But times change and in any case there's that joke called the Human Rights Commission, who couldn't organise a piss-up at the Dog and Duck, but who think you should let any Tom, Dick or Hari join your party even if they're the wrong fahking colour, and you can't be arsed with the hassle, you really can't. And so you're going to "adapt and survive" and let Mr Singh in. OK, so he's a darkie, and he wears a funny turban that makes him look like a poof, but his heart's in the right place. You know his heart's in the right place because he hates Muslims, too.

Singh, it turns out, hates Muslims because they killed his father in India during Partition. Yes, that's 62 years ago and yes, it was probably one Muslim, but Singh is a man of principle. He admires the BNP because they "do not wish to let anyone else oust them from the land of their ancestors" and, putting aside the issue of his own contamination of the land of their ancestors, he would, he says, be "honoured" to join. They have, a touch cautiously, returned the compliment. "He is perhaps," said a BNP spokesman this week, "the kind of immigrant you want if you are going to have them."
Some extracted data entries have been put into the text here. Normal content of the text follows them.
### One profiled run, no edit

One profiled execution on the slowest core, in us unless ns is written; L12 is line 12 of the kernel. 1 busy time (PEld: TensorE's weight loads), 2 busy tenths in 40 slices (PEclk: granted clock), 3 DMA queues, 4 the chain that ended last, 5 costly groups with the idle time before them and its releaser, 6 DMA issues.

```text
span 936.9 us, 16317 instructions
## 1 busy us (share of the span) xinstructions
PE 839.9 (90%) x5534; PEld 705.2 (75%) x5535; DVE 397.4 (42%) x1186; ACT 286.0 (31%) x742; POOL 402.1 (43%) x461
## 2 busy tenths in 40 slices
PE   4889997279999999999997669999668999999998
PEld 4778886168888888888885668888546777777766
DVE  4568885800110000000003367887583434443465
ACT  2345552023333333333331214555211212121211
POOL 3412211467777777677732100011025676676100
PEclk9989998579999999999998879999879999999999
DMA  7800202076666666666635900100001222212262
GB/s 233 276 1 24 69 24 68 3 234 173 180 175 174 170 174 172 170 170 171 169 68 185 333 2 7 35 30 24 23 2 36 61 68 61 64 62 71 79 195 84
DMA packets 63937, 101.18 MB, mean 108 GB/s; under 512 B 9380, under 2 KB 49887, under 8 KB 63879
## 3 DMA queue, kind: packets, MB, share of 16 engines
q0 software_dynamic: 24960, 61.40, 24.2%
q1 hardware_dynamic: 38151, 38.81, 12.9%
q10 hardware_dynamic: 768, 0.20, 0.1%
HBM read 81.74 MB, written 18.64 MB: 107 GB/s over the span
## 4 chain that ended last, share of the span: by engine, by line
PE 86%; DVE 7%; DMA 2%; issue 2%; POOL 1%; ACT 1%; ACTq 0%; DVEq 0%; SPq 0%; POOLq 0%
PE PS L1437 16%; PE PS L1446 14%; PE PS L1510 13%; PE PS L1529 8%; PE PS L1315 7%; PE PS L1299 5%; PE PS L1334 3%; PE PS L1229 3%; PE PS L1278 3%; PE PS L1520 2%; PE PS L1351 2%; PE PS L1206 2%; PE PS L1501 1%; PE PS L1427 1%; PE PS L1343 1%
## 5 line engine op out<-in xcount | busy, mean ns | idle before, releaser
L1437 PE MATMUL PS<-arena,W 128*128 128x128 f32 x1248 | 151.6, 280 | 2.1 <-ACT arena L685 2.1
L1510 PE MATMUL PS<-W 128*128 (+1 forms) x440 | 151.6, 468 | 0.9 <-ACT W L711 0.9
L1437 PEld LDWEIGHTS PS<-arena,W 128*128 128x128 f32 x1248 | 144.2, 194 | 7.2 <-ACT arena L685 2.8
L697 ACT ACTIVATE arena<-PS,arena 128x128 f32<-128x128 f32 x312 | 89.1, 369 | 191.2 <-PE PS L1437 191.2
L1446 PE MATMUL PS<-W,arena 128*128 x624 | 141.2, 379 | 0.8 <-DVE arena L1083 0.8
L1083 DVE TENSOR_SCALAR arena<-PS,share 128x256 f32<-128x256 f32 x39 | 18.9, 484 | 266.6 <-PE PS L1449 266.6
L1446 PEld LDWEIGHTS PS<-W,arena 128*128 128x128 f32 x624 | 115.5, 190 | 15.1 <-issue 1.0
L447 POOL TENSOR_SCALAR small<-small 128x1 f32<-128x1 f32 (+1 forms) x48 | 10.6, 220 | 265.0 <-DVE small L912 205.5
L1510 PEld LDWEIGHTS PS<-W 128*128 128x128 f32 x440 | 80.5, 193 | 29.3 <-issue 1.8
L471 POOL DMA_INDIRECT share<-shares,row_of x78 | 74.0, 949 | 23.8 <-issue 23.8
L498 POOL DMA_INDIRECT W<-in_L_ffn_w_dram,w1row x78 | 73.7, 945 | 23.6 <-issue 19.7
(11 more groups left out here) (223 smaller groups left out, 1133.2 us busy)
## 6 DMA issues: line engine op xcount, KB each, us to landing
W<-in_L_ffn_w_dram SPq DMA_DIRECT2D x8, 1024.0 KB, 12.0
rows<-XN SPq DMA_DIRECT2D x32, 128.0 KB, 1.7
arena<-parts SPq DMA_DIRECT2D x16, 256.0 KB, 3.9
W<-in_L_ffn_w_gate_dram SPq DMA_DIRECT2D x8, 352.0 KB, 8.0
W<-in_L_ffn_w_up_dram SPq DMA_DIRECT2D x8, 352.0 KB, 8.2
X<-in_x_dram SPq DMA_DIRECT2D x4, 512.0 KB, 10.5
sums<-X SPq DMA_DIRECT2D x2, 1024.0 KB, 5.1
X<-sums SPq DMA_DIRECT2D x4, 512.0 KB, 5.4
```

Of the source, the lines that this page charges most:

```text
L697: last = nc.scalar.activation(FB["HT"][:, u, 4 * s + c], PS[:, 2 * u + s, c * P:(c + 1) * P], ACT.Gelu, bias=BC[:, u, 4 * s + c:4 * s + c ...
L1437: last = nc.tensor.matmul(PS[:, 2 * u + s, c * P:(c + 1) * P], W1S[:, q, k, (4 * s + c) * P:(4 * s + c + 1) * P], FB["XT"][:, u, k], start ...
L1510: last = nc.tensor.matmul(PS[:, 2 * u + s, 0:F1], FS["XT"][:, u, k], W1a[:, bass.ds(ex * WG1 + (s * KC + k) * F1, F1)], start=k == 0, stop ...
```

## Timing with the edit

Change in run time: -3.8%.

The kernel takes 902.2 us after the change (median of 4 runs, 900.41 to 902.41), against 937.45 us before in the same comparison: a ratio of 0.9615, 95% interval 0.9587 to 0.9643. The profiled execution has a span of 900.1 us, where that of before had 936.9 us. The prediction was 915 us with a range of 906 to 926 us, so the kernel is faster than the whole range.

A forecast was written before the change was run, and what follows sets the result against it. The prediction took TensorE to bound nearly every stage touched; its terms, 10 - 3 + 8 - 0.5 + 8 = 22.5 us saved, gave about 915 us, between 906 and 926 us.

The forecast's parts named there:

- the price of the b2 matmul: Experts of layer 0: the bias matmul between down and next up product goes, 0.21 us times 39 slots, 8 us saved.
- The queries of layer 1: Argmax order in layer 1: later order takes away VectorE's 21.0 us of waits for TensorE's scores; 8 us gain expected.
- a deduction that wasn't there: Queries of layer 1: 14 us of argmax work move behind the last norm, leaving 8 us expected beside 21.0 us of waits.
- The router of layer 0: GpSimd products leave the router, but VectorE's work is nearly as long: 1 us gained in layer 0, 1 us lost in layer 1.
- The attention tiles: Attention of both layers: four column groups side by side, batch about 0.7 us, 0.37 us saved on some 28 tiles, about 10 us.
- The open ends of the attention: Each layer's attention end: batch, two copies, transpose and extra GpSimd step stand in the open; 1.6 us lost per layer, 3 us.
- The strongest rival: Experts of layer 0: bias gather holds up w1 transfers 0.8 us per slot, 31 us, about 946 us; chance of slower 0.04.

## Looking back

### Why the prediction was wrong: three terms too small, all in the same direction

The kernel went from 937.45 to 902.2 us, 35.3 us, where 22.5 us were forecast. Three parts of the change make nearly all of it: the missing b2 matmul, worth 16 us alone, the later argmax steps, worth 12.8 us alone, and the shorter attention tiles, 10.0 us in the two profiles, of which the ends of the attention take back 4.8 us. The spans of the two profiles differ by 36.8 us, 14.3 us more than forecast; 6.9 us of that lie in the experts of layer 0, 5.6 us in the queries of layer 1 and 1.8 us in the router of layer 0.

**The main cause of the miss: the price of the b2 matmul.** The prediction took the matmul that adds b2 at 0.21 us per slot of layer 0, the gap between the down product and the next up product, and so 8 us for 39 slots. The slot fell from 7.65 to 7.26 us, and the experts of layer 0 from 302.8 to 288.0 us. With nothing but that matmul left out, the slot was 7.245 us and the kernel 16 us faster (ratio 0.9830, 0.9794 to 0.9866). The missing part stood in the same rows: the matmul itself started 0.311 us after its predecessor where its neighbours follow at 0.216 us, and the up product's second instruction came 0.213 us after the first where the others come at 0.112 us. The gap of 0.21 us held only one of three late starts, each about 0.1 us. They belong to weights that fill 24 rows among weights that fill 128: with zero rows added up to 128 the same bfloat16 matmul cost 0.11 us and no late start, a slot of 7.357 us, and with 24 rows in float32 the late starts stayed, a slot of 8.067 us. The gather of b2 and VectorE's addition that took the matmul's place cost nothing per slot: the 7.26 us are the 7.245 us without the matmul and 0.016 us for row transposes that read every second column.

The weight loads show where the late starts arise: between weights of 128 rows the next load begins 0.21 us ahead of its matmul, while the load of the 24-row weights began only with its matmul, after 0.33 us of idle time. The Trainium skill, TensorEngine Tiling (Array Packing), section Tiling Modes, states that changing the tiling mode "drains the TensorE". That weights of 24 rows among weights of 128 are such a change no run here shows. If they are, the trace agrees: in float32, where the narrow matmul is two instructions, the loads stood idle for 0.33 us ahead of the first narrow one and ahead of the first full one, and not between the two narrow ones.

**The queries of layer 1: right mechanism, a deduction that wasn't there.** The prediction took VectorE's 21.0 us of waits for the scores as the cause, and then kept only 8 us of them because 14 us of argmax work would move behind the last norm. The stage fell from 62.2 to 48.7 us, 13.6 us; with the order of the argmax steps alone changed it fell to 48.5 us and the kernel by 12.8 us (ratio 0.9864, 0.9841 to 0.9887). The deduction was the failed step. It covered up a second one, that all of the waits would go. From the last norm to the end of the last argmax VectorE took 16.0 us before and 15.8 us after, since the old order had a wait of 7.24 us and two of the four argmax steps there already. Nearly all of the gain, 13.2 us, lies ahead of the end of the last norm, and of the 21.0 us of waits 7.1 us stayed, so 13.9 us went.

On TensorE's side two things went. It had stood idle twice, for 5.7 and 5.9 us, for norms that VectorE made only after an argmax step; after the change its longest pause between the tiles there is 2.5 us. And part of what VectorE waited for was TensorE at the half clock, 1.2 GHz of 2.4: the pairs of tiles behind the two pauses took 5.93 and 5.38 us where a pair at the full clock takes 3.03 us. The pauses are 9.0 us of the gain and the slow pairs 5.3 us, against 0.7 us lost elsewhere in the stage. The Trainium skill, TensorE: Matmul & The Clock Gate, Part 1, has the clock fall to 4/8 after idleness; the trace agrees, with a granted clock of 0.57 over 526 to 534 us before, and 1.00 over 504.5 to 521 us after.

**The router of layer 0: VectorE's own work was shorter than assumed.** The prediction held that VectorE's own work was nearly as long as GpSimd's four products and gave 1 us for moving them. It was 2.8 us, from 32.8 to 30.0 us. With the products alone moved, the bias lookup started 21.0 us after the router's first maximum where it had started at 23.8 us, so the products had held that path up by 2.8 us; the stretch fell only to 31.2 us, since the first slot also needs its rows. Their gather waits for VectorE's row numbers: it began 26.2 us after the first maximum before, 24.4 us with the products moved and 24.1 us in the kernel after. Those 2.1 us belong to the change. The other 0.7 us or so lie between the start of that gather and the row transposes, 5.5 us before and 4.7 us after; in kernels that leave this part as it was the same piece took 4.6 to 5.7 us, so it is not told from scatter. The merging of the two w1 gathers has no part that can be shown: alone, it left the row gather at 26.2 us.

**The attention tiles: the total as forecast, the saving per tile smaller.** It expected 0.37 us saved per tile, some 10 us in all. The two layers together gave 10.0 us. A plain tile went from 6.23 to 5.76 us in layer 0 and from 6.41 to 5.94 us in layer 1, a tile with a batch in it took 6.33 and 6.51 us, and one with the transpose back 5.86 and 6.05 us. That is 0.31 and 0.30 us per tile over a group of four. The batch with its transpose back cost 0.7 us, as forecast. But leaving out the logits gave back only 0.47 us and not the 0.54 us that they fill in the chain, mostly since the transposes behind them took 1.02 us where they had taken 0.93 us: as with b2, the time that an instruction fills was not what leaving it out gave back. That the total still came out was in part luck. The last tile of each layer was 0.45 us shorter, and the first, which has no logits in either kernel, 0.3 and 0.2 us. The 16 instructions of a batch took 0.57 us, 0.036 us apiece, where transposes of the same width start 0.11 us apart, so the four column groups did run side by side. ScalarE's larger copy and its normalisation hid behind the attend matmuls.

Well, if you are "going to have them", what kind of immigrant do you want? Do you want a quiet one, who perhaps struggles with their English and leaves public debate to the "indigenous" people who speak the lingo and know what they're talking about? Or do you want one who speaks it quite well and keeps mouthing off about their "rights"? Do you want one who works, one, in fact, who has nicked a British job from a British worker? Or do you want one sponging off the system who hasn't?

It's tricky stuff. It really is tricky stuff. And if Nick Griffin's brilliantly petulant performance on Question Time failed to lead to the surge in BNP membership that hysterical commentators had predicted, the issues his party addresses remain real. We're all mongrels now, and if we're not we soon will be, but mongrels are no more of a guarantee of societal stability than all-white, all-black or all-brown.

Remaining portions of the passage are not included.